From the green energy boondoggles in the so-called “Inflation Reduction Act” in the United States, to the ongoing wind-power disaster in Germany, and threats of energy cuts in the winter in the UK, the climate policy “solutions” are a real and growing problem for the people of the world. Why are we making life poorer and more miserable for most of the people on the planet when there is no climate crisis?

Attend this conference to learn the truth, and inspire your own passion to spread that truth around the globe.
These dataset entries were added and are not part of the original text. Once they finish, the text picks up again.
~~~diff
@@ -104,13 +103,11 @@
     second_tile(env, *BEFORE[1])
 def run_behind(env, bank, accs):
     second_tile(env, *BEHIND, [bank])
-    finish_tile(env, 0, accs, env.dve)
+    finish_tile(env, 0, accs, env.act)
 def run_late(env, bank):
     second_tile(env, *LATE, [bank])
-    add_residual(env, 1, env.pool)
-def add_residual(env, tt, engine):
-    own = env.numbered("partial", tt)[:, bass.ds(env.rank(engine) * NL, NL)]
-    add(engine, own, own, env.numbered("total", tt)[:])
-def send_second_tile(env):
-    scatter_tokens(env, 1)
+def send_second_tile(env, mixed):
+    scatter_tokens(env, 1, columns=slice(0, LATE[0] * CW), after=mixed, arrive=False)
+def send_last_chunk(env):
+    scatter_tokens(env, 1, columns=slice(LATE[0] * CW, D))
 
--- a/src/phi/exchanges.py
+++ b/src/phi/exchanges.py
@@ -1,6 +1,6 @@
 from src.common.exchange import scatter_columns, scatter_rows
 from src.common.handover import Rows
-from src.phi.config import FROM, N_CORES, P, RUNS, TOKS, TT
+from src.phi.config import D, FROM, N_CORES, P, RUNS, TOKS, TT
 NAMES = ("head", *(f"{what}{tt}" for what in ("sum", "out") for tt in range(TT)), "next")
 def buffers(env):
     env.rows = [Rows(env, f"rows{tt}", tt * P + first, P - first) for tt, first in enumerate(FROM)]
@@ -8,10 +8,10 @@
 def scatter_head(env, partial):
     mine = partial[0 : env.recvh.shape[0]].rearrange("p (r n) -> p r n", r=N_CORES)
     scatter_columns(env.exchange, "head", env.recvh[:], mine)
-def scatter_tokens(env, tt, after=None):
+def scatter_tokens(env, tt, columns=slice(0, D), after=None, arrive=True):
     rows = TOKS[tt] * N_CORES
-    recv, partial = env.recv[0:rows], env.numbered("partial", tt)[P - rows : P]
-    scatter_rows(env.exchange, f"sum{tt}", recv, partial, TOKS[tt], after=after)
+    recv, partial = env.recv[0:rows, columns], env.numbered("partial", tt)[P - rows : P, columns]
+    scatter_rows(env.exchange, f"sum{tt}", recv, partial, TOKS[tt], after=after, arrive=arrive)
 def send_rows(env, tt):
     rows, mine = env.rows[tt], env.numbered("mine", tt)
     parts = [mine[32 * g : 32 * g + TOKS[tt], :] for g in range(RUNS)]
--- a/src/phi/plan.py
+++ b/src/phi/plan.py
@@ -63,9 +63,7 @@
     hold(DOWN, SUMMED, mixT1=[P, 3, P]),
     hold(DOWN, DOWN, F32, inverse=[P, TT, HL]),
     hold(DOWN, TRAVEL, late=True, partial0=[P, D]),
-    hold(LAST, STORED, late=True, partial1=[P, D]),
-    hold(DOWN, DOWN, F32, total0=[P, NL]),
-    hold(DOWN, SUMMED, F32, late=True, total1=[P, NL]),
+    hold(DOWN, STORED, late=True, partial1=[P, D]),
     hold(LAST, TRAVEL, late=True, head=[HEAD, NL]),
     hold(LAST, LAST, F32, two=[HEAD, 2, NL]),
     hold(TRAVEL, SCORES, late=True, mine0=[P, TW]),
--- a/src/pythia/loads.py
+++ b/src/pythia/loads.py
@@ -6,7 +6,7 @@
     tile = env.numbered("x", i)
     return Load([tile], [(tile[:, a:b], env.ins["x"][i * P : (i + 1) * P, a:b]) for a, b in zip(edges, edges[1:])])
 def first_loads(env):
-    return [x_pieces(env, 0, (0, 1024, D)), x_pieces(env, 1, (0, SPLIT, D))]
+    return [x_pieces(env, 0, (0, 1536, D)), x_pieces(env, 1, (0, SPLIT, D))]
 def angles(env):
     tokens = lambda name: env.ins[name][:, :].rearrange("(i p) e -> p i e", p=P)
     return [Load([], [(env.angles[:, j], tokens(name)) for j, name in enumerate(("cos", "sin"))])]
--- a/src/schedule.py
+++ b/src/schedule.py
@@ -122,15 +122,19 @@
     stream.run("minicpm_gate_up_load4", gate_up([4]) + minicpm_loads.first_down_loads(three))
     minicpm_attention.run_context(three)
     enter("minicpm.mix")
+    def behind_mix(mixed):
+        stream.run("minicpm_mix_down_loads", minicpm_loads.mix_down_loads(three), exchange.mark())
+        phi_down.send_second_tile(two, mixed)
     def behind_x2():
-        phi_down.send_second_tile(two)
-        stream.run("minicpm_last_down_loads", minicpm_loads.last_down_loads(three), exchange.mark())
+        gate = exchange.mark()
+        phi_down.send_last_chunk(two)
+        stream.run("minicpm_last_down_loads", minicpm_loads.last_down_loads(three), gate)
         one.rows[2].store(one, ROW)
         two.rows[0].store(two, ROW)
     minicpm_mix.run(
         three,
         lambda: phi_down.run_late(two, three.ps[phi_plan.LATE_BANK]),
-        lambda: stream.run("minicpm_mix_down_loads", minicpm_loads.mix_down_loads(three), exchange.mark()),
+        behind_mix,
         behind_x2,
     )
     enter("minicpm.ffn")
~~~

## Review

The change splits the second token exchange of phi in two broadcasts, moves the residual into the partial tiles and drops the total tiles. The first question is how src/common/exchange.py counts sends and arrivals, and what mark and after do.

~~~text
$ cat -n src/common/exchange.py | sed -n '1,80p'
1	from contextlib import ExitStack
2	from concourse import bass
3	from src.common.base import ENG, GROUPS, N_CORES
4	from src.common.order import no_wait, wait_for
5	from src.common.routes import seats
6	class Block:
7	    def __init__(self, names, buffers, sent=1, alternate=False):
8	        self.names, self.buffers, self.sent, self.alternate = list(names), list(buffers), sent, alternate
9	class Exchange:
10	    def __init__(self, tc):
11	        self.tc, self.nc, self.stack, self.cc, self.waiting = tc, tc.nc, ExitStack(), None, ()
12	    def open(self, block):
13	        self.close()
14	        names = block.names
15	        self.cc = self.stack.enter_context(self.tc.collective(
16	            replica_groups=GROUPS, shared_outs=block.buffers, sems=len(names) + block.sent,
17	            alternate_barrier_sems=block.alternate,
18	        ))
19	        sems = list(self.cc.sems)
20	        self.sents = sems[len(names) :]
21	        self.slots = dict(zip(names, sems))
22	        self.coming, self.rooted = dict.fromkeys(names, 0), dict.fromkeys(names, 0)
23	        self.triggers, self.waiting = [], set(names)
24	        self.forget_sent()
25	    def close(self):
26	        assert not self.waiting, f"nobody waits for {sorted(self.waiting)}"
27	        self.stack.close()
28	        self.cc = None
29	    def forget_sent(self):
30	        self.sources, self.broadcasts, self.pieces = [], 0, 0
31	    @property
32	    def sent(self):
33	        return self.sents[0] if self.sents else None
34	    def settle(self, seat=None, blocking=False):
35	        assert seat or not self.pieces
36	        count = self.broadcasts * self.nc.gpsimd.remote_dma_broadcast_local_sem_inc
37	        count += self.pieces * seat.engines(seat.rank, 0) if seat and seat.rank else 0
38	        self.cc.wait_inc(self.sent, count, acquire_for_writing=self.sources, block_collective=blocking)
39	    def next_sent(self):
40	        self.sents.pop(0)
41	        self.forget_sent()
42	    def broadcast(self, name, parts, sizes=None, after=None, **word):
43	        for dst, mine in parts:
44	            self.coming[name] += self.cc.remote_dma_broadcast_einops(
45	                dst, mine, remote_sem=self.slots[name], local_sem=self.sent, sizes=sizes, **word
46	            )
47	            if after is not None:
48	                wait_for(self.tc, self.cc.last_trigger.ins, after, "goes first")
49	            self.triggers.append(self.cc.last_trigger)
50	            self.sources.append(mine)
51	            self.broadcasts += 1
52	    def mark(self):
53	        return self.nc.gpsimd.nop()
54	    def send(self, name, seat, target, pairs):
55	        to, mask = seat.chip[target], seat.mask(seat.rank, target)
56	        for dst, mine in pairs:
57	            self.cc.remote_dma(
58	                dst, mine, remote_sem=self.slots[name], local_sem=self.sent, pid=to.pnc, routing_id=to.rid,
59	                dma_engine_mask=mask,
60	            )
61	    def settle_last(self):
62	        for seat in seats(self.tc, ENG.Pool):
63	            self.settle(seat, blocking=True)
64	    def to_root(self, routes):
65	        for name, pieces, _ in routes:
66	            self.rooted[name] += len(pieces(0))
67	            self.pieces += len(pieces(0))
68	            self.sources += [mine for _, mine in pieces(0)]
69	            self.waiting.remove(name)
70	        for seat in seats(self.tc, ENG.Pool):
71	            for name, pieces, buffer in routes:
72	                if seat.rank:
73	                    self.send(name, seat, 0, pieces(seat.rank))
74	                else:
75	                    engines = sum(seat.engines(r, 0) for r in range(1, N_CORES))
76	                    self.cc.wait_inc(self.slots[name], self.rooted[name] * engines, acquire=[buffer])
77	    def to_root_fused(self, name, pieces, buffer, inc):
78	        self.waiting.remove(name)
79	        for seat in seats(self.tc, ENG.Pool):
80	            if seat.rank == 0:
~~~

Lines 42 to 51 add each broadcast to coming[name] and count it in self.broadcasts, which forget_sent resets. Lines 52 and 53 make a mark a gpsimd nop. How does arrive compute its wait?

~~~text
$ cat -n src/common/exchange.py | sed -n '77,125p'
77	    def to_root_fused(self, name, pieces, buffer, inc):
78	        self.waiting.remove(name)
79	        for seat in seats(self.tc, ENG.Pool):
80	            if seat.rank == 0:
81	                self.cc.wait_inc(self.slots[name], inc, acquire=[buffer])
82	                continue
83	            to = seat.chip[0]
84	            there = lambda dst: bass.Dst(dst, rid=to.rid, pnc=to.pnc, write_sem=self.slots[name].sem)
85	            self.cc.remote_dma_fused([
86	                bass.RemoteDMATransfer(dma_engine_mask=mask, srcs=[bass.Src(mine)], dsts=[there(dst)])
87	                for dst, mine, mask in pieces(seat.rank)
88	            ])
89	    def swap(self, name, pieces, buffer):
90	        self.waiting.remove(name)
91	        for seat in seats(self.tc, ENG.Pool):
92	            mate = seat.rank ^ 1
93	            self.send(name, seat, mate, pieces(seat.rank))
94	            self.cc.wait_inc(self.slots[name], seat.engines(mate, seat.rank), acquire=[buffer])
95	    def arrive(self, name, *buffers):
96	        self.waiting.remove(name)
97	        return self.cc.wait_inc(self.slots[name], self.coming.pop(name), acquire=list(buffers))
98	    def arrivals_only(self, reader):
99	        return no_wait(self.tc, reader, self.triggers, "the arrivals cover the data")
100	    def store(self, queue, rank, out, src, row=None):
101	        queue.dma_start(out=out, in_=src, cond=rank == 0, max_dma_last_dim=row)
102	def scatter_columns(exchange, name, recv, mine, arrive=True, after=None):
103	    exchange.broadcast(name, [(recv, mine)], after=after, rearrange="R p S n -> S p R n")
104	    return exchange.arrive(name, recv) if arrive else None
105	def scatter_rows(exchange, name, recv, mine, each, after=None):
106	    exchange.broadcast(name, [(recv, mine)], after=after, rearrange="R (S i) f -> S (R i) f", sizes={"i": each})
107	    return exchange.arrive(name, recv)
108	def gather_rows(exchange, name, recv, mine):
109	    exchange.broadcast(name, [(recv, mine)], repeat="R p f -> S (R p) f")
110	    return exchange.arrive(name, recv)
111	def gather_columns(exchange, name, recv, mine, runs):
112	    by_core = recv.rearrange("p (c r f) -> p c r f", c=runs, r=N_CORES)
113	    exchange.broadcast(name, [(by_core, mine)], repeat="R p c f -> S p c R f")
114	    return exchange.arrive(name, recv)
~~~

Again, those with climate anxiety or a general sense of eco-hopelessness have one-stop-shopping to learn about the optimistic side of CO2 enrichment and the benefits of global lukewarming (particularly in months like February). To learn about energy density and the benefits of stock energies over dilute, intermittent alternatives. To grasp the wind-turbine-sized hypocrisy of an intellectual/political elite basking in the benefits of modern living and jetting around, while telling others to stay poor or do with less.

Do you have a loved one or just friend who needs to escape a mental rut about climate alarm and forced energy transformation? Someone with intellect and passion to examine the other side of a supposedly ‘closed’ debate? Someone who might even reverse course to challenge climate exaggeration, energy statism, and global government? This conference is for them.

The moral high ground and intellectual case for freedom await. See you there!

——————-

P.S. Dear Harvard Medical School: don’t double down on climate alarm, attend the Heartland conference. Good Grief Network: have a better message to share with those in need. No, Smithsonian Magazine, “crushing anxiety about the climate crisis” is not normal. Ecotherapist Phoenix Smith: bring your patients to the event to replace denial, fear, anger, and sadness with realism and hope–and a new mission to rescue those programmed in climate cultism.

This list can go on and on, so spread the invitation throughout the climate-anxiety community.

3 Comments


  1. Sherri Lange  

    Thanks, Robert Bradley. I love this tongue in cheek, ironic, pithy, invitation to the Heartland Conference.

    QUOTE To learn about energy density and the benefits of stock energies over dilute, intermittent alternatives. To grasp the wind-turbine-sized hypocrisy of an intellectual/political elite basking in the benefits of modern living and jetting around, while telling others to stay poor or do with less. UNQUOTE

    Another memorable quote by Bill McKibben:

    Quote: The roof of my house is covered in solar panels. When I’m home, I’m a pretty green fellow. Unquote

    Reply

  2. John W. Garrett  

    If there’s anybody in this world who desperately needs intervention and therapy for an acute case of “climate anxiety,” it’s Bill McKibben.

    The man is an out-and-out nutcase.

    It is nearly impossible for me to believe that an otherwise reputable college (Middlebury) would employ a crackpot like McKibben. It is even more difficult to believe that the school allows him anywhere near impressionable young people.

    McKibben has succeeded to the role of Rasputin in respect of far too many Rockefeller heirs who have succumbed to McKibben’s siren song of absolution for their pedagogically instilled guilt.

    McKibben is a charlatan and a fraud.

    Reply

  3. Joe Bast  

    Great post, Rob! Diane Bast and I plan to attend, our first ICCC since we retired in 2018. We look forward to seeing you and many other old(er) friends there.